Deference for EPA’s Modeling. The Court further afforded deference to EPA’s use of models. Arguments that EPA failed to account for real-world data that contradicted its model’s air-quality projections did not persuade the D.C. Circuit that the Rule was inherently flawed. Neither did discrepancies identified by the Rule’s challengers between the model’s predictions and actual results. The Court observed that possible discrepancies between facts and projections are inherent in the use of predictive models. The D.C. Circuit reiterated that it will reject EPA’s projections when “the model bears no rational relationship to the characteristics of the data to which it is applied,” a standard it did not find that petitioners met in this case.
Requiring Strict Adherence to Supreme Court Direction.
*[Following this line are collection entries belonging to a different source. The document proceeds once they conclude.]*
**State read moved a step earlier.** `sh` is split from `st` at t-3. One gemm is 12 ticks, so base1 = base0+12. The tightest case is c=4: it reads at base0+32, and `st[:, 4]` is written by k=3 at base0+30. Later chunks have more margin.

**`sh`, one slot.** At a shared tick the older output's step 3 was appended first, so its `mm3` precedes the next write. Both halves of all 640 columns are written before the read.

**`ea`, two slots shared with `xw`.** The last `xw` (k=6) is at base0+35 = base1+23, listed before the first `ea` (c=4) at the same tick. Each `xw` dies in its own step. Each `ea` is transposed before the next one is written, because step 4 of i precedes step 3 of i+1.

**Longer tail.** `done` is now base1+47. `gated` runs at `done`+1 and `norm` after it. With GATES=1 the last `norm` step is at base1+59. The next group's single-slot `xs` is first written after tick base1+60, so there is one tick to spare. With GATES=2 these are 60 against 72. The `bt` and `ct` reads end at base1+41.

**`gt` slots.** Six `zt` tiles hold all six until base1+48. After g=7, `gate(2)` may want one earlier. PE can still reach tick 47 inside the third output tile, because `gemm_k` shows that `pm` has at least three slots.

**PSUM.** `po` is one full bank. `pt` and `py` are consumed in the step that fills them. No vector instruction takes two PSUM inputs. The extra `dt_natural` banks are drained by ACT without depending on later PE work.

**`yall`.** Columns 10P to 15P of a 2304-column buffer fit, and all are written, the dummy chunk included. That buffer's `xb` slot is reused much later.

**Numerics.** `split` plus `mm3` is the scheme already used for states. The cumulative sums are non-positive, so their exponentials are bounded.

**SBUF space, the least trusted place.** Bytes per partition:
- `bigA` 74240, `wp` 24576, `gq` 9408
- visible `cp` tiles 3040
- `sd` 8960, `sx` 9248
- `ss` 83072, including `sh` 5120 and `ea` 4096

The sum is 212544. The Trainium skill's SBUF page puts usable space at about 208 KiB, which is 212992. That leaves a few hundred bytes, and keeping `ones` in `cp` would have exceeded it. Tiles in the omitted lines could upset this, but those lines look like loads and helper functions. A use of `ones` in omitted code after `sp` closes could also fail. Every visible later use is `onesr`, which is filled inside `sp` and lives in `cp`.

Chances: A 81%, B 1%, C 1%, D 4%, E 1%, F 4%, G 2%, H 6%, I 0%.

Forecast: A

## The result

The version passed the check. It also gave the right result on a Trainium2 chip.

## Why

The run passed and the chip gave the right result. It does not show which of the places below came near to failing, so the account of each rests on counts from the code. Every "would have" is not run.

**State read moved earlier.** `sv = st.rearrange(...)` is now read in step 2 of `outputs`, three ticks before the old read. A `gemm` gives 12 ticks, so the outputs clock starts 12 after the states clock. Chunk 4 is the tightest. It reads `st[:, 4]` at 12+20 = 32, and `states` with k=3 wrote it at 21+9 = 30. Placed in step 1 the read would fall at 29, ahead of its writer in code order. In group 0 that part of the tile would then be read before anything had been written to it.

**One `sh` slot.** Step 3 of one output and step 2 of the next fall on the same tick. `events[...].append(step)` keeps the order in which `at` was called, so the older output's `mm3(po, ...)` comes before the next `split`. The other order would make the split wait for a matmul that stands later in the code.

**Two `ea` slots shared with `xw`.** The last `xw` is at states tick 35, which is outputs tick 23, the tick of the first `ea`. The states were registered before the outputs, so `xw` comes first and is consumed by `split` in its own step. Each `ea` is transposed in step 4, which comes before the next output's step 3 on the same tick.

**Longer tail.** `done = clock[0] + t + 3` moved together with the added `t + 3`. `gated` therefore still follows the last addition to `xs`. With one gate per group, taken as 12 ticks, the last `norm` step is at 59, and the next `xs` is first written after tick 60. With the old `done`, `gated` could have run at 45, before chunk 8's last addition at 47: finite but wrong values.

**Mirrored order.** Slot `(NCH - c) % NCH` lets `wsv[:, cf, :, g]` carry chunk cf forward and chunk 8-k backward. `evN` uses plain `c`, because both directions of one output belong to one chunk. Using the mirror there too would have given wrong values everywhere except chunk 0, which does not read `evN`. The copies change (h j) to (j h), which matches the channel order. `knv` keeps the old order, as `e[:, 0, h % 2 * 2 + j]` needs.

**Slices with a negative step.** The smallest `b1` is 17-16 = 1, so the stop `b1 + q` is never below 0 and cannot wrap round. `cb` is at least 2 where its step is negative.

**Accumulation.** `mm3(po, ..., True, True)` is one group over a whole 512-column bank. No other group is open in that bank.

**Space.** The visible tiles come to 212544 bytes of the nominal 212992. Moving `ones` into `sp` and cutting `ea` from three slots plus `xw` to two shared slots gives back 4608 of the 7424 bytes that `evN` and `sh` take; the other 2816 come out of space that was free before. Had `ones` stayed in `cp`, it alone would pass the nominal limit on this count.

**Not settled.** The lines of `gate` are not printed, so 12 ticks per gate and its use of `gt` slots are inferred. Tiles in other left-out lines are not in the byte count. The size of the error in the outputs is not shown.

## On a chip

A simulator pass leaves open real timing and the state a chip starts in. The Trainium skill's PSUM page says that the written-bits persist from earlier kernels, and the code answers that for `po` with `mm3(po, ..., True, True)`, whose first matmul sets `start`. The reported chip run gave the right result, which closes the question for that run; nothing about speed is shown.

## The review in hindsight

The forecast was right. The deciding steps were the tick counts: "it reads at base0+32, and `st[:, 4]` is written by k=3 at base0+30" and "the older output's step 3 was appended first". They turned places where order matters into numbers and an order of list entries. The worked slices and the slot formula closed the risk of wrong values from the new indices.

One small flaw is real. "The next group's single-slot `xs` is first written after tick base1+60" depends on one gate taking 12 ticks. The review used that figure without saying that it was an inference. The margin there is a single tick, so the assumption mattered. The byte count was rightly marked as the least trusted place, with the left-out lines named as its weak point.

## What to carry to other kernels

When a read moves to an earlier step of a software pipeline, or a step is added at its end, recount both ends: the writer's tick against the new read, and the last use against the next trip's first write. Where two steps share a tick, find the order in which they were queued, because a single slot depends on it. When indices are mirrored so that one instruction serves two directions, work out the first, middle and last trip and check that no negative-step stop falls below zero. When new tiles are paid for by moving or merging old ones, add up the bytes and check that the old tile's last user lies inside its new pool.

The D.C. Circuit’s opinion repeatedly concluded that the Supreme Court’s interpretation of the Good Neighbor provision in this case precluded EPA’s defenses of its Rule in the D.C. Circuit. It even chided EPA for resisting the availability of as-applied challenges by “saying something to this Court that is in tension with, if not in contravention of, what the Deputy Solicitor General told the Supreme Court.” In mandating that EPA adhere to the Supreme Court’s “crystalline” holding in EME Homer, the D.C. Circuit’s opinion echoed other recent Supreme Court decisions affording less deference to EPA and other agencies on rulemakings of extraordinary economic and political significance. Such agency action may receive greater scrutiny in future judicial review before the D.C. Circuit.
Remand for “Prompt” Action. The court allowed the Rule to remain in place while EPA takes action to bring its budgets in compliance with this decision. Noting the prospect of significant disruption to emission-trading markets if portions of the Rule were immediately invalidated, the court remanded the Rule without vacating it. But, it did so with instructions for EPA not to drag its feet. The Court observed that it “expect[ed] and urge[d] EPA to move promptly on remand,” or otherwise petitioners “may promptly bring suit” for EPA’s failure to perform.